Segment Start: AVAILABLE RECORDS

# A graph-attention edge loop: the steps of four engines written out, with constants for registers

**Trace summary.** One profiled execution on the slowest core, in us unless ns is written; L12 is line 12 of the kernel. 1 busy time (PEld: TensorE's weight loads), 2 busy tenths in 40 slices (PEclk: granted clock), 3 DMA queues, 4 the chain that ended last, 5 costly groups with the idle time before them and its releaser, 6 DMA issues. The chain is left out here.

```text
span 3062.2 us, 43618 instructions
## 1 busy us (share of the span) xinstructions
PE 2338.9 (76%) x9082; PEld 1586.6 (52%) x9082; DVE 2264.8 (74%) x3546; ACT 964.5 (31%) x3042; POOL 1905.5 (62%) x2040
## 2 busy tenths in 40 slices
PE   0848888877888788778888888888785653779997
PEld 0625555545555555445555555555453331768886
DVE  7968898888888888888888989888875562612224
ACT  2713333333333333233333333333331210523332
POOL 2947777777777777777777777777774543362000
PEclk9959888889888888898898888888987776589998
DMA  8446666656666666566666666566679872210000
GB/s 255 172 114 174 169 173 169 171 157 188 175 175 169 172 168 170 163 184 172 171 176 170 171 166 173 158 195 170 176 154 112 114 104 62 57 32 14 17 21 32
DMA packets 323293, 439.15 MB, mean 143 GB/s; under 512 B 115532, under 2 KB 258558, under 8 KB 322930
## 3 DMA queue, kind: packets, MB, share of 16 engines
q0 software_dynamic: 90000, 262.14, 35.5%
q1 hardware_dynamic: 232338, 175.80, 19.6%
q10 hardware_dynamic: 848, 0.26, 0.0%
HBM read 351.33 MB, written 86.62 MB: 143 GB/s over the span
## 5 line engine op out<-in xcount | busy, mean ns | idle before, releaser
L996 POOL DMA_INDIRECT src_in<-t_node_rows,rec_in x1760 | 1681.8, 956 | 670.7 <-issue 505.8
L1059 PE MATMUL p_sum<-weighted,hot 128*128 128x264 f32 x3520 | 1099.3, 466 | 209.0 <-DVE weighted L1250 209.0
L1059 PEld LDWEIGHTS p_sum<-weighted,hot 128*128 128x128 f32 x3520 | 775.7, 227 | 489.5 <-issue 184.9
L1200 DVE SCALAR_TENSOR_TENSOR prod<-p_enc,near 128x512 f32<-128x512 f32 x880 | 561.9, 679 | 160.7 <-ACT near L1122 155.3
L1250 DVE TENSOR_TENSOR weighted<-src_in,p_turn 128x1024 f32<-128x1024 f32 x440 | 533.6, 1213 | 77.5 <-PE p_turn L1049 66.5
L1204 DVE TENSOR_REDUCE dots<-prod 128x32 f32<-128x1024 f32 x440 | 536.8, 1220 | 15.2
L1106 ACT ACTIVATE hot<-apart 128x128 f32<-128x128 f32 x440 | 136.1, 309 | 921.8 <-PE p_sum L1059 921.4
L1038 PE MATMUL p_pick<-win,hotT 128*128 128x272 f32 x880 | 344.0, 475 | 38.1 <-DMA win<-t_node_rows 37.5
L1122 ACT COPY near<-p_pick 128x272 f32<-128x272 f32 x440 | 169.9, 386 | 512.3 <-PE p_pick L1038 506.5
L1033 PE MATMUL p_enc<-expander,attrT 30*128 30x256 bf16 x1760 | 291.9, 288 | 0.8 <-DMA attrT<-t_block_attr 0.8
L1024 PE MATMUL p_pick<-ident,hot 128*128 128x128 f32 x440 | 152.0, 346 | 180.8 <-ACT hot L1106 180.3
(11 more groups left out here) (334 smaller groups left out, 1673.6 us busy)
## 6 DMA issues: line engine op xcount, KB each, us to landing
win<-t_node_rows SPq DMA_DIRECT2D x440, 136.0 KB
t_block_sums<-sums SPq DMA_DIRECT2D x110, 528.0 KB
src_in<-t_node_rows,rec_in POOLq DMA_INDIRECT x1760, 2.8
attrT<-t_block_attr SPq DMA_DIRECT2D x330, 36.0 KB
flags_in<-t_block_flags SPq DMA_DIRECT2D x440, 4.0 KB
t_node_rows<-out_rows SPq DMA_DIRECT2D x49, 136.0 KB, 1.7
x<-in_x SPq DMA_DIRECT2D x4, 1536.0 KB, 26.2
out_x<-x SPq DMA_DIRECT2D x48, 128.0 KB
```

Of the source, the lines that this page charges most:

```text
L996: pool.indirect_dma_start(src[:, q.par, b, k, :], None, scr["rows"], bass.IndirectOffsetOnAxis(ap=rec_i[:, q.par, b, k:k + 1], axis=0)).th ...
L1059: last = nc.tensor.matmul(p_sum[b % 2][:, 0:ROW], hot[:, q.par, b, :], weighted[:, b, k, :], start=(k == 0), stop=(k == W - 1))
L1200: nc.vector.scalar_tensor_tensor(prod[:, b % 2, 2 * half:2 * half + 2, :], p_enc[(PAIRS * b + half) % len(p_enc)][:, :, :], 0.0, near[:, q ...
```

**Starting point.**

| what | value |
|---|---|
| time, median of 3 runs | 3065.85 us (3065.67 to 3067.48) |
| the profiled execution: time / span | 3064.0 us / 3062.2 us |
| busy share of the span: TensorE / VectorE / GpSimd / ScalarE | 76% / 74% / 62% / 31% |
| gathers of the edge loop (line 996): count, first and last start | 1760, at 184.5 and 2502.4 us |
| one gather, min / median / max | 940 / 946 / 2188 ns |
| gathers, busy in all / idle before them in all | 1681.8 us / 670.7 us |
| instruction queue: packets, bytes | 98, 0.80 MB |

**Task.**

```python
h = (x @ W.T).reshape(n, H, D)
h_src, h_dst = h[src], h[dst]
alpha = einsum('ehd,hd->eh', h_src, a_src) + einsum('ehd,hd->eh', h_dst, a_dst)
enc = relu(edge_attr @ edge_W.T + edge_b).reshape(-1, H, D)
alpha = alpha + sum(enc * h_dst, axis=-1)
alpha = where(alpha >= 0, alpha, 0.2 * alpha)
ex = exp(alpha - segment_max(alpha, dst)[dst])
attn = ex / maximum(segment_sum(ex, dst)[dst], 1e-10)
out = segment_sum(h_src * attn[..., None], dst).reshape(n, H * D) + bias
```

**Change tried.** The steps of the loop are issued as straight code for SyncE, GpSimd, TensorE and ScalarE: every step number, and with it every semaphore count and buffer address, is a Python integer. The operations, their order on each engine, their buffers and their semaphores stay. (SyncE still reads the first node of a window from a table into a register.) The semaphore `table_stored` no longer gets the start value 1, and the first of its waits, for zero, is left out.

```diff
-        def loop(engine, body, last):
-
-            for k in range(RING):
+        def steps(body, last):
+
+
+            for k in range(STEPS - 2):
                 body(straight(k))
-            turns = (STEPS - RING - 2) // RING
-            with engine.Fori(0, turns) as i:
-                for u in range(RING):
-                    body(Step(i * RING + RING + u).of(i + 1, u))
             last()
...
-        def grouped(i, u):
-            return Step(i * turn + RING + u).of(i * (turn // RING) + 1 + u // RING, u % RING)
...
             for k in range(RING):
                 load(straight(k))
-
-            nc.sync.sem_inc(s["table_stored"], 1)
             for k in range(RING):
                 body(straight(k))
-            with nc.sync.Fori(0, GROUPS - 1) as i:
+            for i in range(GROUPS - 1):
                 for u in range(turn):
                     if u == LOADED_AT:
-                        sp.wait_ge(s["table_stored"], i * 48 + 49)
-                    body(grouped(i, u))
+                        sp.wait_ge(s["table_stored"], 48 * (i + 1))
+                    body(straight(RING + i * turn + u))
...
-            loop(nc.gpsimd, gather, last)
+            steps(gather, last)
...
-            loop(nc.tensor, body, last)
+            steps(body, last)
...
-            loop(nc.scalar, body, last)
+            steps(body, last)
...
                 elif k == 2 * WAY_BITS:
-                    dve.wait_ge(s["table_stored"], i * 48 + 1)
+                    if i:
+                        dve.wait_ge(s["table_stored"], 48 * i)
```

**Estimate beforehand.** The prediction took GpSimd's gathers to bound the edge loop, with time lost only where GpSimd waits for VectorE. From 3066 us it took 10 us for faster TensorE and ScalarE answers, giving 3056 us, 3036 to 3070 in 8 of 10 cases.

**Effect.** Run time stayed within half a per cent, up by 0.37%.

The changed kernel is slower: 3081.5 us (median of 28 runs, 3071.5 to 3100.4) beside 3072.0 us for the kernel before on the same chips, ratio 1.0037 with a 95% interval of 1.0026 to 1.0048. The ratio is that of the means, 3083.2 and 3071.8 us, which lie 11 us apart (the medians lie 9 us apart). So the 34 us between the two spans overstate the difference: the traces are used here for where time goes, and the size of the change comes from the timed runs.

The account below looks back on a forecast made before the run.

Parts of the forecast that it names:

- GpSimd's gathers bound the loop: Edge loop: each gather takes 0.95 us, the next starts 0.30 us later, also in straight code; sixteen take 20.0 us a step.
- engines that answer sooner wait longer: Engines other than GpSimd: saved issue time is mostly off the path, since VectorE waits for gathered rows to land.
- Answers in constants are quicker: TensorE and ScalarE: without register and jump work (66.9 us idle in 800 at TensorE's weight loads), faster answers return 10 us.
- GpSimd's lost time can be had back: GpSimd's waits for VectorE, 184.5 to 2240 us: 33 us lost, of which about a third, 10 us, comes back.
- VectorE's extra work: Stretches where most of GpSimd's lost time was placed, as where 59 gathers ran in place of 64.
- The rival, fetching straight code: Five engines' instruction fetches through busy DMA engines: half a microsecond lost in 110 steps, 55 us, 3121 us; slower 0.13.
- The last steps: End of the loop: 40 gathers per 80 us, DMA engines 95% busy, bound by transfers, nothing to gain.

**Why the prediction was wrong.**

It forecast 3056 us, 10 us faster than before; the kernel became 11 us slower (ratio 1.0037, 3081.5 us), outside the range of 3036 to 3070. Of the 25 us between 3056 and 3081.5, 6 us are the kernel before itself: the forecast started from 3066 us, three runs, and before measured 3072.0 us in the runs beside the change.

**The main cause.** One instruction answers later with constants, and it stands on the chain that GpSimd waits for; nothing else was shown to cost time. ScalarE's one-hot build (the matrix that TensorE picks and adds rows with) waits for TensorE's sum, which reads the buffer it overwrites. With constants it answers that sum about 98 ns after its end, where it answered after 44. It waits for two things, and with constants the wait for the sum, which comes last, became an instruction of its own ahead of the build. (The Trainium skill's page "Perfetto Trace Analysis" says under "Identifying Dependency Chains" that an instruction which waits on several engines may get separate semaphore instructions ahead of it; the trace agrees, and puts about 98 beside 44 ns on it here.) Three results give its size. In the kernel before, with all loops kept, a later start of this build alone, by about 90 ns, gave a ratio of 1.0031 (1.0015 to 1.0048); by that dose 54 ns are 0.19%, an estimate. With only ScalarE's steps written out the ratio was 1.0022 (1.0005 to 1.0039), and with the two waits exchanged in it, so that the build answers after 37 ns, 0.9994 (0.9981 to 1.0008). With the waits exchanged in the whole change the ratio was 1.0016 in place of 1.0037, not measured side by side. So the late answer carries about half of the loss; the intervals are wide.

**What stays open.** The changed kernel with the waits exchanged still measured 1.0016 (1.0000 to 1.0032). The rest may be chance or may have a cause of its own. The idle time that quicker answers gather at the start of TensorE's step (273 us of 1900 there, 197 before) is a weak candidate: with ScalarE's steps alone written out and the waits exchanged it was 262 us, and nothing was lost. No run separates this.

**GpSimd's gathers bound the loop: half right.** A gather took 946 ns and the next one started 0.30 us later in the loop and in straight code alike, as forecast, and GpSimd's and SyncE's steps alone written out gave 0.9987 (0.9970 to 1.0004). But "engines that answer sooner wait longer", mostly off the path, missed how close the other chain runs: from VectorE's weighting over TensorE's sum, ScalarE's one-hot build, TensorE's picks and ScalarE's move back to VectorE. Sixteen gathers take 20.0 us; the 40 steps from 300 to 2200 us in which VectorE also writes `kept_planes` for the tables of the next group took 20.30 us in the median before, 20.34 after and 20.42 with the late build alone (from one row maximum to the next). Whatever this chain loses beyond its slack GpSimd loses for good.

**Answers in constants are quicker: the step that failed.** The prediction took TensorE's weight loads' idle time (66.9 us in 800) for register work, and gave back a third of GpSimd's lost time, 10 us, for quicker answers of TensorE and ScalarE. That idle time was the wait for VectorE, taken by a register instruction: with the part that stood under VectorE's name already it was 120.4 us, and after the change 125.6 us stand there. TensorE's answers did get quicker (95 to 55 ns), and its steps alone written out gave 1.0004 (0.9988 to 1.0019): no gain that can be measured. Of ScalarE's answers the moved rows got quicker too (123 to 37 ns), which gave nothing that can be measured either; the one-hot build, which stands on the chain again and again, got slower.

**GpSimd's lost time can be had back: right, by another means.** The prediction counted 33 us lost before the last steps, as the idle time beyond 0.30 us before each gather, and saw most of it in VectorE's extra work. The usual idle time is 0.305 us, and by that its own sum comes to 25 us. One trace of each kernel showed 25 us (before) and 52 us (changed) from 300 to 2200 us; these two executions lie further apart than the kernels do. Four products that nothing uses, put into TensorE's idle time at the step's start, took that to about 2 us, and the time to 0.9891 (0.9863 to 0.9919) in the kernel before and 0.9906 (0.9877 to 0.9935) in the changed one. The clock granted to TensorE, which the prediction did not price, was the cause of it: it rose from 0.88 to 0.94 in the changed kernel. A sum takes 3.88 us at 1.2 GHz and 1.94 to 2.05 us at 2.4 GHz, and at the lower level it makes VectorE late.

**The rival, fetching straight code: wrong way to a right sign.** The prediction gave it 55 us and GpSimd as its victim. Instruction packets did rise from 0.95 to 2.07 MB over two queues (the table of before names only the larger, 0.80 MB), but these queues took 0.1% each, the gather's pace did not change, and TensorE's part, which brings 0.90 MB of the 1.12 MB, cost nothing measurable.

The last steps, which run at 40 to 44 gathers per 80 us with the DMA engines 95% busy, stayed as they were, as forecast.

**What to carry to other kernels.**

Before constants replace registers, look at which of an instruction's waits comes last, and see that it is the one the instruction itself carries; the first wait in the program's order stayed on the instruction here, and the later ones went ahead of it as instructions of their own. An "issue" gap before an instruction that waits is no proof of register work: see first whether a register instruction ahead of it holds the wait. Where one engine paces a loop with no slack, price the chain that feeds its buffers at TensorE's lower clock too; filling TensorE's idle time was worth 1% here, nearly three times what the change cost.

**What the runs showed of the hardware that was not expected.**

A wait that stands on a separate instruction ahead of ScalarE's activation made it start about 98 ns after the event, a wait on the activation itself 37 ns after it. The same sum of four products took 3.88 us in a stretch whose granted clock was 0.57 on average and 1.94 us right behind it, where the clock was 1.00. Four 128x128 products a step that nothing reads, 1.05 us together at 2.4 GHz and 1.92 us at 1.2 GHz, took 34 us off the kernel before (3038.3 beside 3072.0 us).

Segment End: AVAILABLE RECORDS

Above are some records. Copy each of their lines that holds the string "turns".

◆ REPLY TO THE EXERCISE ◆
-            turns = (STEPS - RING - 2) // RING
-            with engine.Fori(0, turns) as i:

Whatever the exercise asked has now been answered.